[What is required]:
From the material below, copy every line in which the word "last" occurs.

.....

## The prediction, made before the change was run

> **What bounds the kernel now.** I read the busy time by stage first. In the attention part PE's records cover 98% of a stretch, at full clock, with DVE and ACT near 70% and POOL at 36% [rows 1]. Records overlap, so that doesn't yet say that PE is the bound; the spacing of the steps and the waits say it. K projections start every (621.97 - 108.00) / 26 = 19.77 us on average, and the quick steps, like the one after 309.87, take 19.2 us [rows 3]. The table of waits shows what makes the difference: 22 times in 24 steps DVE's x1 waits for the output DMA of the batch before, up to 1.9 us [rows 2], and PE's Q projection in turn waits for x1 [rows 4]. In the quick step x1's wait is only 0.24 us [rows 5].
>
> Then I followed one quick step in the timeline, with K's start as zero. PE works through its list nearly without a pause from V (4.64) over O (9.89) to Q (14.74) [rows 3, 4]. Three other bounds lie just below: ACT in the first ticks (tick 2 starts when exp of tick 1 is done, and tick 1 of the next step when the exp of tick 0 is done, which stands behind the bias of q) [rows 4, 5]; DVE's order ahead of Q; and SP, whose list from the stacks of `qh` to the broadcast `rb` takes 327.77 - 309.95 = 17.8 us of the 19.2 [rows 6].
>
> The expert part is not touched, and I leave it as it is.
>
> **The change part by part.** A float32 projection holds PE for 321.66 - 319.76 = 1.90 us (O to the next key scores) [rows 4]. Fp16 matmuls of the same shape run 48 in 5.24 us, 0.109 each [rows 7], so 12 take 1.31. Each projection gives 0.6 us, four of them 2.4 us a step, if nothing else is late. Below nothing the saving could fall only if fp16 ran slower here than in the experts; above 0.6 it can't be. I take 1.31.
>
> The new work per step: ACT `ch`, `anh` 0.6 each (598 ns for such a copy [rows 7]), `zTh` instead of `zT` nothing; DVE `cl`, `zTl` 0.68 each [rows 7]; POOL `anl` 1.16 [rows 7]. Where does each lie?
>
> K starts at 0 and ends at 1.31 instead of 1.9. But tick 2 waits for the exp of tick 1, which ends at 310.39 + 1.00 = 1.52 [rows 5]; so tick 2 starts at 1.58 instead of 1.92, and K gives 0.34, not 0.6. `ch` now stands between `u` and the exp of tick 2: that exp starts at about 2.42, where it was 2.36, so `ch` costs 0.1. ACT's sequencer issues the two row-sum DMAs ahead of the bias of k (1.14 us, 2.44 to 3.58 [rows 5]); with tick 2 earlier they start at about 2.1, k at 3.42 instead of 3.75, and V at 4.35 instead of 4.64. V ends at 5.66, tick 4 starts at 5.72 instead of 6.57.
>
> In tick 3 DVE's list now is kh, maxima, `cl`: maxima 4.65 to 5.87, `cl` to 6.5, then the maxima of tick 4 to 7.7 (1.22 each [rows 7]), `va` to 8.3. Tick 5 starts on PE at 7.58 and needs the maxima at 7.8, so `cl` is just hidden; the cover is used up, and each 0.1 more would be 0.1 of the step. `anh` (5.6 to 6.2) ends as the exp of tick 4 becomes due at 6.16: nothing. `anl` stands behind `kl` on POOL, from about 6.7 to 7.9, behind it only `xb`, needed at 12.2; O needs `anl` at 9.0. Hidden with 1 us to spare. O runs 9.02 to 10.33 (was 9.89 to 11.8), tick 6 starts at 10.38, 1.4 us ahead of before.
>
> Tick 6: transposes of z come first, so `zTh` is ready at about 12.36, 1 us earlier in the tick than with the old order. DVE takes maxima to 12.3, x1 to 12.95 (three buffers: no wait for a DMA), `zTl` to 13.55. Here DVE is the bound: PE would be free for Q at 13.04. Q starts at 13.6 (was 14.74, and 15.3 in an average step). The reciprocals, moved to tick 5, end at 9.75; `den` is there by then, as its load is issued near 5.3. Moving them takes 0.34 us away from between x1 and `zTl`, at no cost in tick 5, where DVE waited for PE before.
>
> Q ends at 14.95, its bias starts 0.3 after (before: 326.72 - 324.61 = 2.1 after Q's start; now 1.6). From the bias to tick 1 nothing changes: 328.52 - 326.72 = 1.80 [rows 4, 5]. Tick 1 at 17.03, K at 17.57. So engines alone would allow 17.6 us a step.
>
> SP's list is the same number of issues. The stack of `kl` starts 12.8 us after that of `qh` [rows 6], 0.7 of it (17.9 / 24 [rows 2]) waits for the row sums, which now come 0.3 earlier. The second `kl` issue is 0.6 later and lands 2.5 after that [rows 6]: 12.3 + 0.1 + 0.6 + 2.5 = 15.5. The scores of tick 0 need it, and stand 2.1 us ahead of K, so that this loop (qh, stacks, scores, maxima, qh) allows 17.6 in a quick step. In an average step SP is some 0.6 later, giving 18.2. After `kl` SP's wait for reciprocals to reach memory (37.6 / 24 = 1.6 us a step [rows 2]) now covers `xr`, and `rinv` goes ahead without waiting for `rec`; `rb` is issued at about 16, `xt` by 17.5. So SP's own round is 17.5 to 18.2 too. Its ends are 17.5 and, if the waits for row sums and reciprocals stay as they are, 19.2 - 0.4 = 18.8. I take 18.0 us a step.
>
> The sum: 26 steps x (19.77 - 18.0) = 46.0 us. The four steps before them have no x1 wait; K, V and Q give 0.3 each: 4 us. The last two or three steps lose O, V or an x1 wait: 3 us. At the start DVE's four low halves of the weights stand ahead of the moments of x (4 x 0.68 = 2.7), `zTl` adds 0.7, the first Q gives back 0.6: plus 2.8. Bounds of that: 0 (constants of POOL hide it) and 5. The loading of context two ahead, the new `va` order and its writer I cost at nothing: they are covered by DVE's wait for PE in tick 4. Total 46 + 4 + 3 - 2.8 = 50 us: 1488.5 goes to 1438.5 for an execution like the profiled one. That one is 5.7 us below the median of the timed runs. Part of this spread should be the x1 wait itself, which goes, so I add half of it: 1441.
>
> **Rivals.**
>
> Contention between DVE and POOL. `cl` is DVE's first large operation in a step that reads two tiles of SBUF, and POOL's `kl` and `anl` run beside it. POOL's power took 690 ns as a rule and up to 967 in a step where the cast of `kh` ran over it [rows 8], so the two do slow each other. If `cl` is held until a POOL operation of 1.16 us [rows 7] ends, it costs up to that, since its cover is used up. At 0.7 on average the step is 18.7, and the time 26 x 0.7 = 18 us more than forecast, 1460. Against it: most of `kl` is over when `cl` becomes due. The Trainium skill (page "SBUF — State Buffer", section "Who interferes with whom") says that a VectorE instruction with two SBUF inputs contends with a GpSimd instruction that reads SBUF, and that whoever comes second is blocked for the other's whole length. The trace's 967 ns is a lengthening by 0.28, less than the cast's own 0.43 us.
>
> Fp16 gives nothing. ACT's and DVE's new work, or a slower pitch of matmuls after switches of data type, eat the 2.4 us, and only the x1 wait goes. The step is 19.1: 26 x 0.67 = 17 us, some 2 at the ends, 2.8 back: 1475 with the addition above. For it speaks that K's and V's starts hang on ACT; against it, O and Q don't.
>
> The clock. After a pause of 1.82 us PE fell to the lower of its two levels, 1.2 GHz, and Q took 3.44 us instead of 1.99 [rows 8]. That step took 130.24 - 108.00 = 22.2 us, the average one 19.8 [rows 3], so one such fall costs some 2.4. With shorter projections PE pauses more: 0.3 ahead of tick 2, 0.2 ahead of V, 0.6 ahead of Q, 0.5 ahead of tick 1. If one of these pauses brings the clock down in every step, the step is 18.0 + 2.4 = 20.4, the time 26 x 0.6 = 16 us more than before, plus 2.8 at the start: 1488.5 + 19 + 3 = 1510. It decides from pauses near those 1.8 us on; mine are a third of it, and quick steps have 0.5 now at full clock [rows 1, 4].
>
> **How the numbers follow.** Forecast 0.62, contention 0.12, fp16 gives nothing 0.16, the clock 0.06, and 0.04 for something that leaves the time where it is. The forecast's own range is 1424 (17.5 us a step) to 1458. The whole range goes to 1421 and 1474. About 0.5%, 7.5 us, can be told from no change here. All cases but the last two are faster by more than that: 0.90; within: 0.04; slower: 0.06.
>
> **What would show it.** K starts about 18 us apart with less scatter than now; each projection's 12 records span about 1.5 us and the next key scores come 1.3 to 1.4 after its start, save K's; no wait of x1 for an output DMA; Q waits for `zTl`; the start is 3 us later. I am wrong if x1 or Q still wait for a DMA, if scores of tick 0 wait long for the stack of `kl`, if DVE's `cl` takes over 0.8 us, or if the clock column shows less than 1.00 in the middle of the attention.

.....

[Result for this task]:
> The sum: 26 steps x (19.77 - 18.0) = 46.0 us. The four steps before them have no x1 wait; K, V and Q give 0.3 each: 4 us. The last two or three steps lose O, V or an x1 wait: 3 us. At the start DVE's four low halves of the weights stand ahead of the moments of x (4 x 0.68 = 2.7), `zTl` adds 0.7, the first Q gives back 0.6: plus 2.8. Bounds of that: 0 (constants of POOL hide it) and 5. The loading of context two ahead, the new `va` order and its writer I cost at nothing: they are covered by DVE's wait for PE in tick 4. Total 46 + 4 + 3 - 2.8 = 50 us: 1488.5 goes to 1438.5 for an execution like the profiled one. That one is 5.7 us below the median of the timed runs. Part of this spread should be the x1 wait itself, which goes, so I add half of it: 1441.
> **How the numbers follow.** Forecast 0.62, contention 0.12, fp16 gives nothing 0.16, the clock 0.06, and 0.04 for something that leaves the time where it is. The forecast's own range is 1424 (17.5 us a step) to 1458. The whole range goes to 1421 and 1474. About 0.5%, 7.5 us, can be told from no change here. All cases but the last two are faster by more than that: 0.90; within: 0.04; slower: 0.06.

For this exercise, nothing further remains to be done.